PROBLEM REQUIREMENTS: Scan the listing below for the word "wait" and copy every line that has it.

EXERCISE MATERIAL:
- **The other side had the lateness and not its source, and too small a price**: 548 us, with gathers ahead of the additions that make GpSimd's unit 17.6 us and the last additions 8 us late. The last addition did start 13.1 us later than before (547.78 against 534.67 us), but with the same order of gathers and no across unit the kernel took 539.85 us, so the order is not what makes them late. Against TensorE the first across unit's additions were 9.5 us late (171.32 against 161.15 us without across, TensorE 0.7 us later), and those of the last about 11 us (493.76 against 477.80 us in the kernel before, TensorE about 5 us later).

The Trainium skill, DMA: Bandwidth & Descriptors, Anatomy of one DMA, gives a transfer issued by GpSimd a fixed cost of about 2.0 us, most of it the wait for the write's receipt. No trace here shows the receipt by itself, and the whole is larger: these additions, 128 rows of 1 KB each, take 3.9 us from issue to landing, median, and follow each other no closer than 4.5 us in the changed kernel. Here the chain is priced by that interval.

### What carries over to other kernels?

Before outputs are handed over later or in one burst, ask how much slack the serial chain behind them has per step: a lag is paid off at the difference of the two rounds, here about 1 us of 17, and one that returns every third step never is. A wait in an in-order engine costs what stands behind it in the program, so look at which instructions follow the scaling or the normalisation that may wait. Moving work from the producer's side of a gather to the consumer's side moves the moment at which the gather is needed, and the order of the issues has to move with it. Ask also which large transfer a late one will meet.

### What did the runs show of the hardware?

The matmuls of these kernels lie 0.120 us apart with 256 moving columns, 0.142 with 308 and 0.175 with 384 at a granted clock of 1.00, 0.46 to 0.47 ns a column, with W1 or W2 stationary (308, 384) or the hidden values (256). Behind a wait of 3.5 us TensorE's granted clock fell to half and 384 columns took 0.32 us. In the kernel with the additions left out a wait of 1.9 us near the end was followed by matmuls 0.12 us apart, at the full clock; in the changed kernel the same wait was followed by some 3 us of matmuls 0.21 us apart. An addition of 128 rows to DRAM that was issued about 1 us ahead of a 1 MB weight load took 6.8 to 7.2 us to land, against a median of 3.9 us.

TASK RESULT:
The Trainium skill, DMA: Bandwidth & Descriptors, Anatomy of one DMA, gives a transfer issued by GpSimd a fixed cost of about 2.0 us, most of it the wait for the write's receipt. No trace here shows the receipt by itself, and the whole is larger: these additions, 128 rows of 1 KB each, take 3.9 us from issue to landing, median, and follow each other no closer than 4.5 us in the changed kernel. Here the chain is priced by that interval.
Before outputs are handed over later or in one burst, ask how much slack the serial chain behind them has per step: a lag is paid off at the difference of the two rounds, here about 1 us of 17, and one that returns every third step never is. A wait in an in-order engine costs what stands behind it in the program, so look at which instructions follow the scaling or the normalisation that may wait. Moving work from the producer's side of a gather to the consumer's side moves the moment at which the gather is needed, and the order of the issues has to move with it. Ask also which large transfer a late one will meet.
The matmuls of these kernels lie 0.120 us apart with 256 moving columns, 0.142 with 308 and 0.175 with 384 at a granted clock of 1.00, 0.46 to 0.47 ns a column, with W1 or W2 stationary (308, 384) or the hidden values (256). Behind a wait of 3.5 us TensorE's granted clock fell to half and 384 columns took 0.32 us. In the kernel with the additions left out a wait of 1.9 us near the end was followed by matmuls 0.12 us apart, at the full clock; in the changed kernel the same wait was followed by some 3 us of matmuls 0.21 us apart. An addition of 128 rows to DRAM that was issued about 1 us ahead of a 1 MB weight load took 6.8 to 7.2 us to land, against a median of 3.9 us.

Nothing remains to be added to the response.